You’ve Just Sold Your Business for Millions. Now What?

·6 min read
Man walking through a complicated maze.
Man walking through a complicated maze. Getty Images

For the past three years, I’ve helped approximately 20 business owners develop a financial plan for their wealth after selling a business. It may seem paradoxical, but I’ve found that managing their wealth after the sale is often more complex than while they were running their businesses. They often have several million dollars to manage, and if a major mistake is made, there’s no time to fix it.

Some business owners don’t see it that way. They are ready to ease off the gas and foresee part of their retirement overseeing their money. I even had one recently say, “If I’m selling my business, why do I still need a financial adviser to help manage my affairs in retirement?”

On the surface, it’s a good question. But for the first 10 years after selling a business or medical practice, many owners face some key financial decisions about health care, charitable giving and simply how to use their newfound freedom wisely.

In addition to providing solid financial advice, an adviser can act as a coach to help the new retiree enjoy his or her life. For those who are selling, here are a few recommendations to consider:

Evaluate All Your Health Care Options

Many owners exit their business well before being eligible for Medicare at age 65. Prior to retiring, many either receive coverage through a company-sponsored plan or get it through a spouse’s employment at another company. If they are younger than 65, they won’t qualify for Medicare and need to seek insurance on the open market — which often can cost tens of thousands of dollars annually for them and their spouse.

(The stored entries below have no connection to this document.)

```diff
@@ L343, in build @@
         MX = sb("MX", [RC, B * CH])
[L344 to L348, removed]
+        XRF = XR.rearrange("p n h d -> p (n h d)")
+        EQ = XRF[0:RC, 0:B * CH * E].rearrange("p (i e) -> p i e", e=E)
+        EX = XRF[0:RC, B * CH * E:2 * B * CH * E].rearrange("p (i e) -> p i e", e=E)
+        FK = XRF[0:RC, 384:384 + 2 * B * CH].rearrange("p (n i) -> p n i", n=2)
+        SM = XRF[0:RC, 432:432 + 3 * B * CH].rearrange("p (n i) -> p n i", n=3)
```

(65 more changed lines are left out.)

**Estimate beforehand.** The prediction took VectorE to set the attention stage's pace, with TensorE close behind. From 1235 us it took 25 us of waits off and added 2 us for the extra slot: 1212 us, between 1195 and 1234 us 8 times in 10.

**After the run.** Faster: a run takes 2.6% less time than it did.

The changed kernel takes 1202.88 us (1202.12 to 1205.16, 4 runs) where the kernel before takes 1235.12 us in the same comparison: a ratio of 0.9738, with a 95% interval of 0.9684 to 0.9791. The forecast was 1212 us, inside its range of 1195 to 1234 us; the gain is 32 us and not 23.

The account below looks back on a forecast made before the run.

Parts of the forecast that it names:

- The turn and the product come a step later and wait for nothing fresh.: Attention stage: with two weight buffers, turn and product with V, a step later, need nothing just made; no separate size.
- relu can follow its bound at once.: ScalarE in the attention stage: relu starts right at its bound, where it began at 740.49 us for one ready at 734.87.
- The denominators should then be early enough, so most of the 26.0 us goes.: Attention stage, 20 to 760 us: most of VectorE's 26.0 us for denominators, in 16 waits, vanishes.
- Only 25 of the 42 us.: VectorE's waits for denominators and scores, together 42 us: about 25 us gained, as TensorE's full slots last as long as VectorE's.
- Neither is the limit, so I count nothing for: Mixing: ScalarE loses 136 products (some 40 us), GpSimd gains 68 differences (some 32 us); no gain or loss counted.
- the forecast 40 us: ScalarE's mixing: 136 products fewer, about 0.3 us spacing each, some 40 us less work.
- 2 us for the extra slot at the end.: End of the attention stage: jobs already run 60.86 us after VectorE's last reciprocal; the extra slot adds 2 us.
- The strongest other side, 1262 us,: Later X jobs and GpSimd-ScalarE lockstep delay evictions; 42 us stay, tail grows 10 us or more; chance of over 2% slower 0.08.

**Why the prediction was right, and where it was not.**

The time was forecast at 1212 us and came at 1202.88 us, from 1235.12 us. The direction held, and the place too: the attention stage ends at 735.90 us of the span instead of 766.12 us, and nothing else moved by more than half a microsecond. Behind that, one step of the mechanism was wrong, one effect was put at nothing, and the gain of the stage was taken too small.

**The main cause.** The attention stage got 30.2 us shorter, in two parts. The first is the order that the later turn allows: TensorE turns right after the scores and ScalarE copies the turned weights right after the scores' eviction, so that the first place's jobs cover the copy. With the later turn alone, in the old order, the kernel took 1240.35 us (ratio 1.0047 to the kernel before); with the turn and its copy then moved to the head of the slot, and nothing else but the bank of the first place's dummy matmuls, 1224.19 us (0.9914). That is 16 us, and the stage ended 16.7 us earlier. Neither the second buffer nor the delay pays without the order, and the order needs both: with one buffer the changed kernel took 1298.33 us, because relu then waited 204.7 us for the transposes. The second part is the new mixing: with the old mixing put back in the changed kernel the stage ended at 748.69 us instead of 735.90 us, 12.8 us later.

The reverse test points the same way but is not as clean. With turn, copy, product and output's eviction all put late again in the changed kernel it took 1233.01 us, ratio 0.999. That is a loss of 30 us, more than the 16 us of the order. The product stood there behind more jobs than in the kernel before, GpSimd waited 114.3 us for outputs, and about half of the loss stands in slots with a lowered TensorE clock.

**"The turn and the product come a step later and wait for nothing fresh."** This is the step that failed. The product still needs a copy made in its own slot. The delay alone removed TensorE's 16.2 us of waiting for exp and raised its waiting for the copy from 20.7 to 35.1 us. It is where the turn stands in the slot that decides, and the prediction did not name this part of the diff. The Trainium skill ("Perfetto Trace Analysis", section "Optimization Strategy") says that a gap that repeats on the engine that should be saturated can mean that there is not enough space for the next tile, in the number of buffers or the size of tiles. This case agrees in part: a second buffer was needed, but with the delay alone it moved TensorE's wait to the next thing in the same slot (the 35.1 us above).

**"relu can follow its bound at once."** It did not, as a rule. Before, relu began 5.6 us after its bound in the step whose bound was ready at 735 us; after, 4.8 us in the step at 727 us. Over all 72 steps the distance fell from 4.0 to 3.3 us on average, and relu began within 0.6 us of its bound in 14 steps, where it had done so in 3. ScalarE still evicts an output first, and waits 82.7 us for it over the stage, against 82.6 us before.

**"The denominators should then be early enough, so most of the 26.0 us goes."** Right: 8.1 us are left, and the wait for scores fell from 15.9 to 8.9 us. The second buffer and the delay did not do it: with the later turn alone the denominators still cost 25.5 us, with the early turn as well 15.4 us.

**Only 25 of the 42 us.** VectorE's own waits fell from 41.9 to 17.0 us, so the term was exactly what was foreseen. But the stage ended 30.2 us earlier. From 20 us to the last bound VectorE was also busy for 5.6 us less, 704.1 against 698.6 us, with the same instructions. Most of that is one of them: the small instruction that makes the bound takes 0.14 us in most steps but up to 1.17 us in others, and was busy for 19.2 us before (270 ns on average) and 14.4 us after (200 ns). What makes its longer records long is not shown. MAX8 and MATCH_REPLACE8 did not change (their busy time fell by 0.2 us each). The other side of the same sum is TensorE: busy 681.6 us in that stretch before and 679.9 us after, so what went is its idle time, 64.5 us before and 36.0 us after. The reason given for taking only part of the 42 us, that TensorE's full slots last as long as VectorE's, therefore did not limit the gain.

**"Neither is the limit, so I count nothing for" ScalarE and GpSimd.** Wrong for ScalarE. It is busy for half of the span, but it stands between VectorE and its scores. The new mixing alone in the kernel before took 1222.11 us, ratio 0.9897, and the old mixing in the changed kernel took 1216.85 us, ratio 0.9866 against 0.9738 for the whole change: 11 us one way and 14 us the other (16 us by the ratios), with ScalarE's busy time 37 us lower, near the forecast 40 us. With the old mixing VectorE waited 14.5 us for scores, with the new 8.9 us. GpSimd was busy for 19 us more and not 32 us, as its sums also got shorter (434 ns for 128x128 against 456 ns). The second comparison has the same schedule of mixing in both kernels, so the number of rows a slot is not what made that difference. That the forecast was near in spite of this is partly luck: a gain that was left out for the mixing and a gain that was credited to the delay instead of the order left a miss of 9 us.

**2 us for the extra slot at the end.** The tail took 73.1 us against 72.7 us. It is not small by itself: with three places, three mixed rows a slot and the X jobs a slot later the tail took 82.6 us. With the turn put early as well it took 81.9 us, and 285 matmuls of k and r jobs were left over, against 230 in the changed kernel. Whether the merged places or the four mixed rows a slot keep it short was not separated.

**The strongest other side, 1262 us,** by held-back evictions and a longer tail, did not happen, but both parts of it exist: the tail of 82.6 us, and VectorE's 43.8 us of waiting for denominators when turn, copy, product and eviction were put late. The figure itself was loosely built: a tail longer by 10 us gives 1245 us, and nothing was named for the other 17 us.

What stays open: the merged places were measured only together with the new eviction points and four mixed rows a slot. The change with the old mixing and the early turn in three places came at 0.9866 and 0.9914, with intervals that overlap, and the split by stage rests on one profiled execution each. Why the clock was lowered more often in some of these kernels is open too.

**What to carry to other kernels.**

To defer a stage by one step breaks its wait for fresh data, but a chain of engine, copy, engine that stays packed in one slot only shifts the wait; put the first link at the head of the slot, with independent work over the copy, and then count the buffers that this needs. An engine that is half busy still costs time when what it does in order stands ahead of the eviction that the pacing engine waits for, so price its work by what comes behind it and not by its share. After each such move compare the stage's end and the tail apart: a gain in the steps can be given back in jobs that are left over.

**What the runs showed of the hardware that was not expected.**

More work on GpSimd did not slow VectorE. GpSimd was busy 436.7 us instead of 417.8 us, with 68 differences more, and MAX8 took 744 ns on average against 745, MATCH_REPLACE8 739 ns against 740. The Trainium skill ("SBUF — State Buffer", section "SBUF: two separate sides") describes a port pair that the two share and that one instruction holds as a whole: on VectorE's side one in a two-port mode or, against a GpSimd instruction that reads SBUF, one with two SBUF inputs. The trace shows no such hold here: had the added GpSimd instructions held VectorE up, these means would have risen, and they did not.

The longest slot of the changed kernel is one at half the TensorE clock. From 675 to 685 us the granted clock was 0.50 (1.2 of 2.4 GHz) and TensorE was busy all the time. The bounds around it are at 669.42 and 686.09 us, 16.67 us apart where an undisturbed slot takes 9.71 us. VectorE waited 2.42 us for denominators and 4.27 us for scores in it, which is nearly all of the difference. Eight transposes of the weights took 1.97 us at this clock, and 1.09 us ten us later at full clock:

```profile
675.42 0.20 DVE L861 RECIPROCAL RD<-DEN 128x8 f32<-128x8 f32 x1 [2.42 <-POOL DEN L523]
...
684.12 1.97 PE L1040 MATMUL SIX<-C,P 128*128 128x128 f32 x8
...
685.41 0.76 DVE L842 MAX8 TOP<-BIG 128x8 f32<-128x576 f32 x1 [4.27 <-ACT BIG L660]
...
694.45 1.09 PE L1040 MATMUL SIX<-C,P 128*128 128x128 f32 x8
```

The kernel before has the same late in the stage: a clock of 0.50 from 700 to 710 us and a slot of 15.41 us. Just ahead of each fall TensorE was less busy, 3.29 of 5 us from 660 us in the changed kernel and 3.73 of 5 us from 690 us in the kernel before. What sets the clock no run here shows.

Working with a team of experts, including insurance brokers, a financial adviser can help them find comprehensive health insurance at an affordable price. For example, I work with a client whose beloved wife has Type 1 diabetes and other health concerns. As a result, the couple have expensive prescriptions and specific doctors and hospitals that are providing the care she needs.

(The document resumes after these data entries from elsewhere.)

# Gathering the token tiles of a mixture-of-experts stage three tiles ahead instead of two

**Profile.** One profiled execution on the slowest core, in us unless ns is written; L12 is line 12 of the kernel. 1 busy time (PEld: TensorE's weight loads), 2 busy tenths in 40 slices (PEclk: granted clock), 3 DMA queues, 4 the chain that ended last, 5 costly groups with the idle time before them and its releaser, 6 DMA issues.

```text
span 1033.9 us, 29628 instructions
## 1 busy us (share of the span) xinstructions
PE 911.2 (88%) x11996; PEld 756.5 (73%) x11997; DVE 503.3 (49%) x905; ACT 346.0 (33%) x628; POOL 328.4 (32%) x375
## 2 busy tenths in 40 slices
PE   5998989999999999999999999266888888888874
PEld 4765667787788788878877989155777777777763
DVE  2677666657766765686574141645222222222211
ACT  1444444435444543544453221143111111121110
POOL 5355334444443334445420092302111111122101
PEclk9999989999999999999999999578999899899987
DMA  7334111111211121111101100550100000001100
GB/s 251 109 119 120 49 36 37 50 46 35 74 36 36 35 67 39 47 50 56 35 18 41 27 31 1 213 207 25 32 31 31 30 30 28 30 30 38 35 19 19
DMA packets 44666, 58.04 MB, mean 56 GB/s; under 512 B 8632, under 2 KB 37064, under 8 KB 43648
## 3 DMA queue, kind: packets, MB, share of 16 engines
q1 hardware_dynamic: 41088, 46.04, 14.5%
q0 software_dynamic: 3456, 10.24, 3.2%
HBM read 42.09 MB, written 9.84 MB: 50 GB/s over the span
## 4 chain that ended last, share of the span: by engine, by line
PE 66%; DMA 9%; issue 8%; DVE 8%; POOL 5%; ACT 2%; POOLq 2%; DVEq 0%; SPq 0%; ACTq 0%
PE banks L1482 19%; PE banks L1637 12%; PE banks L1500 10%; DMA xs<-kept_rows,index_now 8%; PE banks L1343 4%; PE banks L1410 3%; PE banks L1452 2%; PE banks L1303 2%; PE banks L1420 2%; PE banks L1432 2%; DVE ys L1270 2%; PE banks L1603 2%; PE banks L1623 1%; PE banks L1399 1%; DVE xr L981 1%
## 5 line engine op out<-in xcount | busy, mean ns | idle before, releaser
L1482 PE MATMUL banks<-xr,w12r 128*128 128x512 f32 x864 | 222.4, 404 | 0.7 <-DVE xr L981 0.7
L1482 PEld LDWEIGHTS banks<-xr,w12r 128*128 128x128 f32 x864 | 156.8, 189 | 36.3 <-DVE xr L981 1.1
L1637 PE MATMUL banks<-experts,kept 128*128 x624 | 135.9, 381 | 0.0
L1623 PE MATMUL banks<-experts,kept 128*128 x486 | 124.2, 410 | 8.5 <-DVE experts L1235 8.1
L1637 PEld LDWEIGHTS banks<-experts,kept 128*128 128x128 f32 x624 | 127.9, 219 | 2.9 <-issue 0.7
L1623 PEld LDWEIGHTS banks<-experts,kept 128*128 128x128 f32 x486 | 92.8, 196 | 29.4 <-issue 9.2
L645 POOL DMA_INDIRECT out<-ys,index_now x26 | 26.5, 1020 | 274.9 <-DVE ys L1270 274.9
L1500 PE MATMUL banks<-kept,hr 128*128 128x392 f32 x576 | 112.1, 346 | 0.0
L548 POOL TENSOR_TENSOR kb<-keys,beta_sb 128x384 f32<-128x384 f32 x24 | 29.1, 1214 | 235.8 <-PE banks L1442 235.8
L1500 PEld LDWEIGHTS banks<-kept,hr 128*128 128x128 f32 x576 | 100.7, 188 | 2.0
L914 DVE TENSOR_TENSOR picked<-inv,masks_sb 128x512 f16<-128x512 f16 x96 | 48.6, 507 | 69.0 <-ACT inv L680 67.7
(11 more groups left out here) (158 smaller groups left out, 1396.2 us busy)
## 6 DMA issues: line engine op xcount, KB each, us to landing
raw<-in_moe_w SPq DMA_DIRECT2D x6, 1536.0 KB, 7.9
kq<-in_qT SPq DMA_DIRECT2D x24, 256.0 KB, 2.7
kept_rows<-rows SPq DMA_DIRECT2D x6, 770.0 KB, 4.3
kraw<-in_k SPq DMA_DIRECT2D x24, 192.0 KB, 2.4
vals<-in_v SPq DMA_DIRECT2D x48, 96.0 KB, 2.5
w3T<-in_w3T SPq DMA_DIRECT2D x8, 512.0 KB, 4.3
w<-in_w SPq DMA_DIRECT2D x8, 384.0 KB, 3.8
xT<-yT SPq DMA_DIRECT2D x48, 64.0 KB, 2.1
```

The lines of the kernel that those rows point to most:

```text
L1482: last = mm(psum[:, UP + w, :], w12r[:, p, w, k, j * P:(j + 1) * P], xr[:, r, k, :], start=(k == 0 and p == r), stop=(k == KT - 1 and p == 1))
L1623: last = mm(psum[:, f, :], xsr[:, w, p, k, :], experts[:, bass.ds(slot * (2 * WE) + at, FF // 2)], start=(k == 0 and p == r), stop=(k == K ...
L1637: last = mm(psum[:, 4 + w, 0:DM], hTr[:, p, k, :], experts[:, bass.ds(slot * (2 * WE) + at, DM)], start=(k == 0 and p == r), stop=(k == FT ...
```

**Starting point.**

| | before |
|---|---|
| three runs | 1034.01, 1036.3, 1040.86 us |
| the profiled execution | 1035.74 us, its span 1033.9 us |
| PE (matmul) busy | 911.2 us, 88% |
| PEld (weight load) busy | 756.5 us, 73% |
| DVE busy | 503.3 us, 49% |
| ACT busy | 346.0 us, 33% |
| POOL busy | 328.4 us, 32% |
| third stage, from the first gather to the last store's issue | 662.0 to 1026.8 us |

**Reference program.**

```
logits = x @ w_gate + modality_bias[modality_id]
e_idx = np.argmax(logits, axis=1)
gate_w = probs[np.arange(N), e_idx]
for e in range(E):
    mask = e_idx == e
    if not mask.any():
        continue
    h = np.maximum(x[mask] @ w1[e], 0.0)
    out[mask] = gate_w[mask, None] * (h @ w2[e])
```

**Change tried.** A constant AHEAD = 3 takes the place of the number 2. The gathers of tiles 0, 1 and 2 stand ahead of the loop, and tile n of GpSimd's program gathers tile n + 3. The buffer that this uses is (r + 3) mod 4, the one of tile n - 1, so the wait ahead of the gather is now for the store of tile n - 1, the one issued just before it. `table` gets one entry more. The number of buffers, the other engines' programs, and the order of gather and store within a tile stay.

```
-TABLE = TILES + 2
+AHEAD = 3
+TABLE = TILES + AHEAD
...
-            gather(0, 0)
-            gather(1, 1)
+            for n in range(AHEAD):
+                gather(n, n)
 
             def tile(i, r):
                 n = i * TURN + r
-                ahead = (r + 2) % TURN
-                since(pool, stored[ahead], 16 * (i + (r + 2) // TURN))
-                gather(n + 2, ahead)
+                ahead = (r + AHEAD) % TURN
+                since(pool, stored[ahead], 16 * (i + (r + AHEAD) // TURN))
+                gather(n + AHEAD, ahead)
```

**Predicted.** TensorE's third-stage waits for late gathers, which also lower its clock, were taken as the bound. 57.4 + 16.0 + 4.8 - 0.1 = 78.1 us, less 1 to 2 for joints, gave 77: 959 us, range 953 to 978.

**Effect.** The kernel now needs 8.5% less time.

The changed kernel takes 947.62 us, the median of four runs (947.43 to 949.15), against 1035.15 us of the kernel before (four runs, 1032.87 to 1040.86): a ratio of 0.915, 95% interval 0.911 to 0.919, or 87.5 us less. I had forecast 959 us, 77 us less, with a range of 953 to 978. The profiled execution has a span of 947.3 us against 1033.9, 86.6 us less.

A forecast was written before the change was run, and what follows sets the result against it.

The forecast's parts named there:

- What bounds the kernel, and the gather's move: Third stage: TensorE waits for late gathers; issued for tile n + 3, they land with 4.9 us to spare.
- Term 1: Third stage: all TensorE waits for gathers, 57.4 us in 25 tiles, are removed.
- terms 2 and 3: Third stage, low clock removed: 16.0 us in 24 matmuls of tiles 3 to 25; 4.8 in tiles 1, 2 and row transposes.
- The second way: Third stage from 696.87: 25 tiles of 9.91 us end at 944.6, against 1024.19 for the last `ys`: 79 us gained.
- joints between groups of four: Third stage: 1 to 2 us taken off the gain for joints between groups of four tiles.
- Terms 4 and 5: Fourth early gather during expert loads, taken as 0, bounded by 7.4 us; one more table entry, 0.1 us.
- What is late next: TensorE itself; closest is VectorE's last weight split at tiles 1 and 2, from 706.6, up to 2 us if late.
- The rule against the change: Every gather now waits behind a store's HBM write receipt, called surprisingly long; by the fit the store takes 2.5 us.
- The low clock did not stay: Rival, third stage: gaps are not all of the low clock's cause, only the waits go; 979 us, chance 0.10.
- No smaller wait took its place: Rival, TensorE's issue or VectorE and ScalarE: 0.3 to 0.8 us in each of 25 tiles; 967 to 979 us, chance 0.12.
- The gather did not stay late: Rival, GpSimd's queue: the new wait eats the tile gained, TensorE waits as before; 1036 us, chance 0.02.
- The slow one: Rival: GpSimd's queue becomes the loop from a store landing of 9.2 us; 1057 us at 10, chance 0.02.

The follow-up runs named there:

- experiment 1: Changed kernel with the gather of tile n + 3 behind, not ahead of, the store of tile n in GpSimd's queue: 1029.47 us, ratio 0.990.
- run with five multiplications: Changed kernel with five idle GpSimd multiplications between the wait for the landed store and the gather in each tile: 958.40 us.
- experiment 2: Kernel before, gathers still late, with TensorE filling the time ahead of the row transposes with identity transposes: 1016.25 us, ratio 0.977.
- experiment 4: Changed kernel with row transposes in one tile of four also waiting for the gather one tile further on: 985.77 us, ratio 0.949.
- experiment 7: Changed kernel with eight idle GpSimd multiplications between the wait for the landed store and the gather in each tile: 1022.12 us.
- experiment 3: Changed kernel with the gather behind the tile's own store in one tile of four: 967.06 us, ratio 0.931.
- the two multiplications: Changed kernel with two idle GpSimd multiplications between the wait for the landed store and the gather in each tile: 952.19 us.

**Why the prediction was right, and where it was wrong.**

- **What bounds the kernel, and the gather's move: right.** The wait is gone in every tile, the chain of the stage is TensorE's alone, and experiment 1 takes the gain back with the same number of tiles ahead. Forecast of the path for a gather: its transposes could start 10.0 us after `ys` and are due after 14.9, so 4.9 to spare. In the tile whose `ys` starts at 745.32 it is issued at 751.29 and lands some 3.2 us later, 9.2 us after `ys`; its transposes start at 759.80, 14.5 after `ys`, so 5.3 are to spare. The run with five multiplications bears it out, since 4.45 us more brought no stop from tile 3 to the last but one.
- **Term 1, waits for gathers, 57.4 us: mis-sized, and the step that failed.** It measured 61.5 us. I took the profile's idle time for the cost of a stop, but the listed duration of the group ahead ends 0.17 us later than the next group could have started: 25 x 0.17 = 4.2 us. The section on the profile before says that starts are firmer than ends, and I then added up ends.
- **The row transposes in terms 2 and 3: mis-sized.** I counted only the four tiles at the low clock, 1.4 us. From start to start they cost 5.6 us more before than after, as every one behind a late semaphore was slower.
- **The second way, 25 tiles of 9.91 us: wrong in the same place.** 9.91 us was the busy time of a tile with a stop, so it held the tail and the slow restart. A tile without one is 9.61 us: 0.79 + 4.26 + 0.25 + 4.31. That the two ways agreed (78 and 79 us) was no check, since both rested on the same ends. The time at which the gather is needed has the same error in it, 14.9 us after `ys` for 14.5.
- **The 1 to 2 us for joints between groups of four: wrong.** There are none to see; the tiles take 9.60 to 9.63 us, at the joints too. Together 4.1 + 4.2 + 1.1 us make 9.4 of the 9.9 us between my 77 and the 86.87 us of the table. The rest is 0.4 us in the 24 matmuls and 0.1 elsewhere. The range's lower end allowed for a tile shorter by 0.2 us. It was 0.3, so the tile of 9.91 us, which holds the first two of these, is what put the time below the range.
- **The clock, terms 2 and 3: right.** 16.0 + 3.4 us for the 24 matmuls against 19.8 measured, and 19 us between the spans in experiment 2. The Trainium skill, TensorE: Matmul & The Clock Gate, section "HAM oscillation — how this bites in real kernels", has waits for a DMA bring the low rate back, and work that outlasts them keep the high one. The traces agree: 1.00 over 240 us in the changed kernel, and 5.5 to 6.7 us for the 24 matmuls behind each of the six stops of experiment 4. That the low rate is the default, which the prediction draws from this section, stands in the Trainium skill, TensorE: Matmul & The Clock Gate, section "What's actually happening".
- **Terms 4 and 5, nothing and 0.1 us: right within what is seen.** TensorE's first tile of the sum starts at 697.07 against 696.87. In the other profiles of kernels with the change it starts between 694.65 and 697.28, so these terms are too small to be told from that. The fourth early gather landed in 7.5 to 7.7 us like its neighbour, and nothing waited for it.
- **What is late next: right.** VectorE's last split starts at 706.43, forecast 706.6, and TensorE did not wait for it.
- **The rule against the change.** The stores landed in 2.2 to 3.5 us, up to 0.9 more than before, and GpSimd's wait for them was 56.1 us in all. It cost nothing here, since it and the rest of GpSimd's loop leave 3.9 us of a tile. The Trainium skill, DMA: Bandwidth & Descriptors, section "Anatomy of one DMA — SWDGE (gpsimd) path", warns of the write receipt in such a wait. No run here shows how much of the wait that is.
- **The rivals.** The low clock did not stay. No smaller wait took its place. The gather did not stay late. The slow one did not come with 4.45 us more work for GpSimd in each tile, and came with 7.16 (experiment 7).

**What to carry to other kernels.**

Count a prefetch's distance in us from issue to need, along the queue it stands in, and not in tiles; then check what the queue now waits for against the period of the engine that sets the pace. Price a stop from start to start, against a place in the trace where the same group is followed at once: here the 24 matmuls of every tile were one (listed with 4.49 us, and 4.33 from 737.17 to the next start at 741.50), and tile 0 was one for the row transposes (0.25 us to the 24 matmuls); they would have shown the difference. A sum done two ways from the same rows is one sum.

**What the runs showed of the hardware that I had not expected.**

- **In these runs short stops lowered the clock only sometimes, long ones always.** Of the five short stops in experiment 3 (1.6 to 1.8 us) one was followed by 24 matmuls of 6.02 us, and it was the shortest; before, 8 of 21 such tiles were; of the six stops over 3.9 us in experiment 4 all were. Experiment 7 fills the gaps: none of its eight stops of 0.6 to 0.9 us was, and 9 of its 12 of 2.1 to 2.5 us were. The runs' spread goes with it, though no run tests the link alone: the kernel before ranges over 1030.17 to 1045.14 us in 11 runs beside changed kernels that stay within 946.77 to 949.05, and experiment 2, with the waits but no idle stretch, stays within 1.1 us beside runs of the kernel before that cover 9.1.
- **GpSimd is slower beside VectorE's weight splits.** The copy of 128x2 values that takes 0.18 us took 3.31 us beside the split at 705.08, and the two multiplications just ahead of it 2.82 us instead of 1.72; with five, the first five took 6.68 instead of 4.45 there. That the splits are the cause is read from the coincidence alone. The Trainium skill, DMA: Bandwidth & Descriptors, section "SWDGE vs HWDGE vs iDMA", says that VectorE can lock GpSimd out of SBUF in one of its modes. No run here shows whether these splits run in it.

To find the best care at the lowest cost, I connected them with a health insurance broker to analyze their options, making sure her medical benefits included her exact prescriptions and doctors. After that, we were able to forecast the costs using their new medical plans to project their retirement cashflows. They are entering retirement knowing that she will be able to continue the wonderful care she's received without having to change providers.

Maximize Income from the Business Sale

Many owners generate enough profit from their sale to live off the cash for several years. And many have accumulated a large amount of savings in their retirement accounts.

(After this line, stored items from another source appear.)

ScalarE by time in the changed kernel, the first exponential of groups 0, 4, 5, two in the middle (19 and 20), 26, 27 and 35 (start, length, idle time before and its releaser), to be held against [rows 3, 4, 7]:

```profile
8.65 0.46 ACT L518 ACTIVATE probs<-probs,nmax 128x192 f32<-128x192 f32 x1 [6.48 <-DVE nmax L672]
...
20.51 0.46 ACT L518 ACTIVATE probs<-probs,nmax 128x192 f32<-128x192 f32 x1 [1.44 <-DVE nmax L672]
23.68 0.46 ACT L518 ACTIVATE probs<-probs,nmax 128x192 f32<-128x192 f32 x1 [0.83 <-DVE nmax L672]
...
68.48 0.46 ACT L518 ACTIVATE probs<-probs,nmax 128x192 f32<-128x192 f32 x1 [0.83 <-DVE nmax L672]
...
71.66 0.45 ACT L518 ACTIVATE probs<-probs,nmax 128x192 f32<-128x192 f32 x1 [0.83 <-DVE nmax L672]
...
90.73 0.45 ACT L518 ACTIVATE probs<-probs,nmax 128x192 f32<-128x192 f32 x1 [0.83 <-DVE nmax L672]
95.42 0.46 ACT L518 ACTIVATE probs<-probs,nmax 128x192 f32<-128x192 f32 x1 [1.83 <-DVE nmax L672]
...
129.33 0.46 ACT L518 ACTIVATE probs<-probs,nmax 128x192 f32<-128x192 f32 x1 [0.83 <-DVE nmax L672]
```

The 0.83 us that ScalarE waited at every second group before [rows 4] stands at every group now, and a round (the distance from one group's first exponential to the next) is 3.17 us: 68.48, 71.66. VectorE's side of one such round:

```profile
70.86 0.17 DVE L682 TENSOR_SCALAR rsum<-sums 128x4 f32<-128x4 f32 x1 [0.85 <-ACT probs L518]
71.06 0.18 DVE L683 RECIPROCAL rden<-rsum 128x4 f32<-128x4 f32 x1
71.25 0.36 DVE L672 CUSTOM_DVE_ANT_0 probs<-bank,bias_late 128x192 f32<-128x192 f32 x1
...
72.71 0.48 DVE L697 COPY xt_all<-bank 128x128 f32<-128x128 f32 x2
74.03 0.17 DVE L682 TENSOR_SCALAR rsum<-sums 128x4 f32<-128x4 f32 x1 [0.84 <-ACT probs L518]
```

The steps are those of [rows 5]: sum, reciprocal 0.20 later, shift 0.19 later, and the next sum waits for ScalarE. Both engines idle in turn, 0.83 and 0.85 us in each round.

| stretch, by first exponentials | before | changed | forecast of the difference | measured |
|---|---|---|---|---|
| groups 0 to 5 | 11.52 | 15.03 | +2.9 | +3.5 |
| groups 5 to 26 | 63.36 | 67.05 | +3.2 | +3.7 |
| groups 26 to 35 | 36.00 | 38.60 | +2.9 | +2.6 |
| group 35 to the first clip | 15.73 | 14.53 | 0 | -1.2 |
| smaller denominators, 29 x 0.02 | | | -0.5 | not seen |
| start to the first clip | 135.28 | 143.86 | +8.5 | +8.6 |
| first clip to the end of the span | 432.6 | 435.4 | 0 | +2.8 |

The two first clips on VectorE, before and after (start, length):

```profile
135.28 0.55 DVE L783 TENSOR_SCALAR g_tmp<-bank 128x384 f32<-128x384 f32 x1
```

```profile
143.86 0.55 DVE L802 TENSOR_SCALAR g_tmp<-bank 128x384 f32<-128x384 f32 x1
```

One post-sale strategy I implement often is to convert a significant amount of money in pre-tax accounts to Roth IRAs. For example, one client recently sold his dental practice at age 62 for a substantial amount of money, enabling him to live on the after-tax proceeds for almost 10 years.

During those 10 years, we converted enough money into Roth IRAs each year to stay below the higher income tax brackets. As a result, he accumulated about $1.5 million in his Roth IRA by age 72.

Set up a Charitable Donation Giving Strategy – and Involve Your Family

As the stock market has soared, many business owners have seen their portfolios grow exponentially over the past 10 years, making it the perfect vehicle for a long-term charitable giving strategy.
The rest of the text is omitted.